Revenge Of The Savage Planet (PlayStation, Xbox, PC, £32.99 or included with Xbox Game Pass)
Verdict: Silly space
Space colonisation never looked so catastrophic — nor so colourful. At the start of Revenge Of The Savage Planet, your undauntable astronaut is quite literally dumped on a faraway world full of fluorescent plants and weirdo creatures.
Then he’s dumped, in a different sense, by the awful corporation who sent him there, and left to fend for himself. Can he get by?The answer is a resounding yes. This game is much like its predecessor, 2020’s Journey To The Savage Planet, in that it involves poking around, finding new resources and inventing new technology — ray guns and jetpacks and the like — so that you can move on to somewhere new.
And it’s also got the same (sometimes endearing, sometimes irritating) childish sense of humour. Everything here gurgles and sprays goo.
So how is Revenge different? The first thing that stands out is its new perspective: third-person, instead of first. I suspect this is because there’s more platforming here — more hopping from rock to rock — which is better done when you can see all your player-character.

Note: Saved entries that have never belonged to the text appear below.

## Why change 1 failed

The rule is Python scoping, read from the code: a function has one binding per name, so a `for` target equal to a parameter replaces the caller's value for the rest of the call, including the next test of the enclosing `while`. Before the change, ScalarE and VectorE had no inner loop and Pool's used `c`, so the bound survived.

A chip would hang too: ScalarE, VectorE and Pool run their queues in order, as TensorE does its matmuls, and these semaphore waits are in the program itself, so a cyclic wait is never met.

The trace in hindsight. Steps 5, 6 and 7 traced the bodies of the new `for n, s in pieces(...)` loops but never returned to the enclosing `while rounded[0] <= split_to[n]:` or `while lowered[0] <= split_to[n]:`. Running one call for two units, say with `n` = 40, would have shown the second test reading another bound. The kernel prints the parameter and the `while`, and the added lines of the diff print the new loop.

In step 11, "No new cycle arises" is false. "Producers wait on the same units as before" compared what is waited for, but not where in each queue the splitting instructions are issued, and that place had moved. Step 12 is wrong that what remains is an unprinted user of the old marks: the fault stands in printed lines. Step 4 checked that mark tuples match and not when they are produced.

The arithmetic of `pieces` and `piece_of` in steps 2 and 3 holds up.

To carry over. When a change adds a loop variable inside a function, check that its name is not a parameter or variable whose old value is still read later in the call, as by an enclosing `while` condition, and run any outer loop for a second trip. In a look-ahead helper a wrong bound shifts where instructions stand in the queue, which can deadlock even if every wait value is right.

Then there’s the greater emphasis on cooperative play with your friends, done over the internet or now — through a split-screen mode — while you’re sat on the same sofa. I mostly played Revenge solo, which was perfectly enjoyable, but there’s no denying that the co-op added a certain… deliciously malevolent… something. It’s fun to set traps for your buddies when you’re all meant to be getting along.

Revenge Of The Savage Planet (PlayStation, Xbox, PC, £32.99 or included with Xbox Game Pass)

Peter Hoskin gives the game a three star rating
But perhaps the biggest change is that Revenge is, er, bigger. Its planets are more open and expansive than before, and, yes, I did mean to say planets, plural. There are four of them now, not just one. Yet that might be Revenge’s undoing. For all its jumps, japes and jokes, there’s not quite enough going on to fill all that space.
I eventually tired of the same gameplay loop again and again: find stuff in the wild; return back to base to craft an upgrade; find stuff in the wild; return back to base… and so on. Sorry, Robinson Cosmo. I gotta go.